(Beginning of INFORMATION)

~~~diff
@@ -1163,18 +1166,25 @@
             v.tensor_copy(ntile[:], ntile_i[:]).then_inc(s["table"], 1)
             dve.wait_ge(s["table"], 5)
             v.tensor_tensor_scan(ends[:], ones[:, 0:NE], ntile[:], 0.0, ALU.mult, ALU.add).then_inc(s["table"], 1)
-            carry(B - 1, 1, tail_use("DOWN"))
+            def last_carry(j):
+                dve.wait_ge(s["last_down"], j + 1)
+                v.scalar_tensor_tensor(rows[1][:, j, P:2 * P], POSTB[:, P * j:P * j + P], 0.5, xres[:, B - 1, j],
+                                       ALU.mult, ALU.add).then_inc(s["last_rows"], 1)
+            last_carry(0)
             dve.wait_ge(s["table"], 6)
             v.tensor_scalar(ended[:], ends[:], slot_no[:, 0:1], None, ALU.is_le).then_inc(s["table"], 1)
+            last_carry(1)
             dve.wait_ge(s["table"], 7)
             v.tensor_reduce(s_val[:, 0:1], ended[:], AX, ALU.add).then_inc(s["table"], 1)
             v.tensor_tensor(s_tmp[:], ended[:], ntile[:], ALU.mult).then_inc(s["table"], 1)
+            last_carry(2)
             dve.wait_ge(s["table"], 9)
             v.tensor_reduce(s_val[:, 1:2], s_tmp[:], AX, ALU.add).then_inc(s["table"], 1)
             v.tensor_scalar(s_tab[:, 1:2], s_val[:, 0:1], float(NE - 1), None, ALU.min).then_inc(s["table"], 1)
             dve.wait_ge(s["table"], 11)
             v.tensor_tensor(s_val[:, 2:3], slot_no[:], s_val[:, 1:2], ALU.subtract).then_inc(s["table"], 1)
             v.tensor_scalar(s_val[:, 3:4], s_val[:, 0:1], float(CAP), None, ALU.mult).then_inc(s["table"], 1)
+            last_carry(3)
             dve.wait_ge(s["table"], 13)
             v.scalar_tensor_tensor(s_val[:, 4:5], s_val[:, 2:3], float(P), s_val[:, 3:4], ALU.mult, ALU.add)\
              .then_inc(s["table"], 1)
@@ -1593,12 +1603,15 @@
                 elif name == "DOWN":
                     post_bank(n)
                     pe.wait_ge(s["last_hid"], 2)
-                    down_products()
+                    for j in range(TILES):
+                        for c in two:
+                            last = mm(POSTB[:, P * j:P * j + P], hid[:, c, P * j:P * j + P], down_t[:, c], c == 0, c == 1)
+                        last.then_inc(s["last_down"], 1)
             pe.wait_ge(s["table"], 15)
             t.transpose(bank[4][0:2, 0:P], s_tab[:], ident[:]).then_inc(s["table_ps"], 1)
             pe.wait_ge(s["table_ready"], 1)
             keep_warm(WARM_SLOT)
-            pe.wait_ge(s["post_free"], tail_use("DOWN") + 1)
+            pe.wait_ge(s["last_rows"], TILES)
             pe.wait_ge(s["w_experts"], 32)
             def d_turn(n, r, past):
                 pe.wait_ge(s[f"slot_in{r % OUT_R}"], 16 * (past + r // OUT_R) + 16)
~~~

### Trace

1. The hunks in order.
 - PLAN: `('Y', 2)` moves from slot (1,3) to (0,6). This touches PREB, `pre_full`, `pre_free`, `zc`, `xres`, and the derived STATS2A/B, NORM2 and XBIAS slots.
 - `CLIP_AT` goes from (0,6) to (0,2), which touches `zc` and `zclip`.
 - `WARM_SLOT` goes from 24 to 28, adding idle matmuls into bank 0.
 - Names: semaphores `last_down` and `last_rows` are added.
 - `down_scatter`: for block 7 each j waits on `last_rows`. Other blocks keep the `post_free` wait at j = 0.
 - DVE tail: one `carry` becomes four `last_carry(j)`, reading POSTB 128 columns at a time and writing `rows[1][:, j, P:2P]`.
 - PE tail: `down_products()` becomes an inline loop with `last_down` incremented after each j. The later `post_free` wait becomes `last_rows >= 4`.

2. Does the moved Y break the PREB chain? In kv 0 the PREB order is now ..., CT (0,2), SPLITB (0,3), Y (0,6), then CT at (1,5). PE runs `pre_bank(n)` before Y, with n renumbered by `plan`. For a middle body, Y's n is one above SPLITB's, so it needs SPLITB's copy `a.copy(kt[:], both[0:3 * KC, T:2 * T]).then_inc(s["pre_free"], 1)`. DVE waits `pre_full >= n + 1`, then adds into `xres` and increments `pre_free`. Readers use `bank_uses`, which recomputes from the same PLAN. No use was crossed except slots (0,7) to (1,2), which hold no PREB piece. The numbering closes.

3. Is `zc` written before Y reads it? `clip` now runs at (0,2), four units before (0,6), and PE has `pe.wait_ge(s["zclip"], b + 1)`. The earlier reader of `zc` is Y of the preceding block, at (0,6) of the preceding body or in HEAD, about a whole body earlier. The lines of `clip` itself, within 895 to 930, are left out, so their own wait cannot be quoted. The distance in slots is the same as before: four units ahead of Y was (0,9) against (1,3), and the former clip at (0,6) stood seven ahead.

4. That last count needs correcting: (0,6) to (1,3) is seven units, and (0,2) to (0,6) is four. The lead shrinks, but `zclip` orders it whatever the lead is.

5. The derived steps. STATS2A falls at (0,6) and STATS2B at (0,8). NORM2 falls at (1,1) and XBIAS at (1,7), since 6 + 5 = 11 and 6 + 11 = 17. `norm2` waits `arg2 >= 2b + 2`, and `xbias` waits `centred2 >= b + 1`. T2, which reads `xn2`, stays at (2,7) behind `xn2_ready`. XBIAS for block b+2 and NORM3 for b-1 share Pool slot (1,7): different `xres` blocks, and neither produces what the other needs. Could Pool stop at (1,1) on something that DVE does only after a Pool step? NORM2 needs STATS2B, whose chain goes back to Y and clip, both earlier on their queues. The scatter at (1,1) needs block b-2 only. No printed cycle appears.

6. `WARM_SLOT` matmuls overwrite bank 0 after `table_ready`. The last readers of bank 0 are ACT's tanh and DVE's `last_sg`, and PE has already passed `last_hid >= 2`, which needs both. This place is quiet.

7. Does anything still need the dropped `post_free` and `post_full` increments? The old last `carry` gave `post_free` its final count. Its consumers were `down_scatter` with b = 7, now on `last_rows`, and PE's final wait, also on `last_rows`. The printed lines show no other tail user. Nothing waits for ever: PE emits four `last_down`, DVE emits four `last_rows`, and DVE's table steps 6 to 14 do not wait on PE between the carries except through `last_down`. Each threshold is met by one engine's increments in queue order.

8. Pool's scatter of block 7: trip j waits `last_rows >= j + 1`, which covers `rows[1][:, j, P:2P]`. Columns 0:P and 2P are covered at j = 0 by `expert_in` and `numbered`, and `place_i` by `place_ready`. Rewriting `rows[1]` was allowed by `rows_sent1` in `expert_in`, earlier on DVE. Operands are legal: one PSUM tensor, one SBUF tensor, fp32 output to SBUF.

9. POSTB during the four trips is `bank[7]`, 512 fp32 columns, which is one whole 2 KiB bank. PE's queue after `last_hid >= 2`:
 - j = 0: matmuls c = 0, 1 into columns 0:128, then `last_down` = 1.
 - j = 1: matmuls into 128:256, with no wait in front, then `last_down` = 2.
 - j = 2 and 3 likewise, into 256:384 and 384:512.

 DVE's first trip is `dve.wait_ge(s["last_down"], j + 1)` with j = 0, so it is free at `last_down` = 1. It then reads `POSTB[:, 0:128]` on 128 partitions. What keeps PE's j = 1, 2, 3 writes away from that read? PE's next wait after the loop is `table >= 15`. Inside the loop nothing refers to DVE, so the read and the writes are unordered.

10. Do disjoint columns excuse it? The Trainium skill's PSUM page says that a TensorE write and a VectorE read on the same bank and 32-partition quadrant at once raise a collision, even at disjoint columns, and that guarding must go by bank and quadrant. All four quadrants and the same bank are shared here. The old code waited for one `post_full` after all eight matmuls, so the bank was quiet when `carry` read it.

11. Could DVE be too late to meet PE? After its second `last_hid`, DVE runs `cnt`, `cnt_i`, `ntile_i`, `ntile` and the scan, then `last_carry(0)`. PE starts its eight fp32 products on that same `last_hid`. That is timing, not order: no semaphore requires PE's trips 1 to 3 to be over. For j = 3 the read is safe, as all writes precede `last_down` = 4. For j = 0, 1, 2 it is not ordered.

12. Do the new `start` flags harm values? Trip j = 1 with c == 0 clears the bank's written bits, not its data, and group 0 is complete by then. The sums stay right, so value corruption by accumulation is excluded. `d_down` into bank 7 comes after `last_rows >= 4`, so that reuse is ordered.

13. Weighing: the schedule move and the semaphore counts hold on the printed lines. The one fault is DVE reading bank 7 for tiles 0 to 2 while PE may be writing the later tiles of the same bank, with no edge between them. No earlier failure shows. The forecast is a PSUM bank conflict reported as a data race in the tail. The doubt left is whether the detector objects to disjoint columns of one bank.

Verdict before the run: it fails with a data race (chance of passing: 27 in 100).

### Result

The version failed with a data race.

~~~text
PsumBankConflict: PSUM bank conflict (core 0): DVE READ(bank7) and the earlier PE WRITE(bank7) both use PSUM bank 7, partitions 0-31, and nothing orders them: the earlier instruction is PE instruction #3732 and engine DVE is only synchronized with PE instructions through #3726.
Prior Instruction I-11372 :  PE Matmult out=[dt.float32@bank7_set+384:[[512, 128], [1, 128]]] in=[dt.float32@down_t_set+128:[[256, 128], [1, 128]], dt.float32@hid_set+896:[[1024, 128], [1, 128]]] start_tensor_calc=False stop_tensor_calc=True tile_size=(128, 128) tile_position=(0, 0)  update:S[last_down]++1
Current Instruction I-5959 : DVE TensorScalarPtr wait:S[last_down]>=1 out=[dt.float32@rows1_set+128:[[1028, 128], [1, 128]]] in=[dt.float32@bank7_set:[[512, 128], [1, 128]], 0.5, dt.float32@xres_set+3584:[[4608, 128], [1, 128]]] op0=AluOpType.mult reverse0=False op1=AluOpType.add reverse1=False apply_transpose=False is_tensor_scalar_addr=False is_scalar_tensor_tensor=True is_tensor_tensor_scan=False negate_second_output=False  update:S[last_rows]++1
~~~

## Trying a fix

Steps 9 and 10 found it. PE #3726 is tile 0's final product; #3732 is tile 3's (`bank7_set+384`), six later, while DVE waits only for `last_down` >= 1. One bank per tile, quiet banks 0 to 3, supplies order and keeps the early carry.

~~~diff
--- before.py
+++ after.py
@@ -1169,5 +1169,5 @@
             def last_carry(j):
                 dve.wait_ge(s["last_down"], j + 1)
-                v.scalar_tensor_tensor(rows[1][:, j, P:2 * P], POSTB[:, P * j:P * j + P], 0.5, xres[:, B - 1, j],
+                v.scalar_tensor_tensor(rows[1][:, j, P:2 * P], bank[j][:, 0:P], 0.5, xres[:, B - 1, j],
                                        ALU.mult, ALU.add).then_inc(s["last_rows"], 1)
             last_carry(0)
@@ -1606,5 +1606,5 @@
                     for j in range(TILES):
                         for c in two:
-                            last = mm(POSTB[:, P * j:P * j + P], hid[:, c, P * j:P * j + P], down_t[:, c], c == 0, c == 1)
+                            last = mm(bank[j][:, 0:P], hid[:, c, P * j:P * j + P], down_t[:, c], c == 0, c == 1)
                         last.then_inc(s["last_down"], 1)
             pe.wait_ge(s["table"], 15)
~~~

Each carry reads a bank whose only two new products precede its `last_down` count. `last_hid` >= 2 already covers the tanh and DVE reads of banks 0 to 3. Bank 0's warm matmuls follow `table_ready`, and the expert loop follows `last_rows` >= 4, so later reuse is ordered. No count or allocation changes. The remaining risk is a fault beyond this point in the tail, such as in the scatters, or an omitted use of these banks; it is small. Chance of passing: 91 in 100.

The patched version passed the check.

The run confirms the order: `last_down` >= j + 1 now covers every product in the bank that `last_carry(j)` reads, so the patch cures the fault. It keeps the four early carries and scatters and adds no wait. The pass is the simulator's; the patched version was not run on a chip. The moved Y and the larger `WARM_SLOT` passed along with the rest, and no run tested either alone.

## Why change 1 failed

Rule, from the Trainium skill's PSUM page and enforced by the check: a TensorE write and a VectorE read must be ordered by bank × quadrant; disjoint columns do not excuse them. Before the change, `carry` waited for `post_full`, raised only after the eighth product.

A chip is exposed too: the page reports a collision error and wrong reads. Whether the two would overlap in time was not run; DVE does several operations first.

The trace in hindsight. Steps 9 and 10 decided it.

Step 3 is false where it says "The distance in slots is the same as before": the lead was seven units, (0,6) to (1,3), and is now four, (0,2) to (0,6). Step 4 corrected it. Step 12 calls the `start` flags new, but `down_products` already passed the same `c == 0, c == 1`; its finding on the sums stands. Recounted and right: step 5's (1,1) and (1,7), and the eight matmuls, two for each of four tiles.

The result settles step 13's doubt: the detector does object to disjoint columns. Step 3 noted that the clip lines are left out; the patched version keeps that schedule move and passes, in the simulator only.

(End of INFORMATION)

TASK REQUIREMENTS
Using the material above, work out how many lines contain the string "becomes". Give that number alone.

EXERCISE SOLUTION
2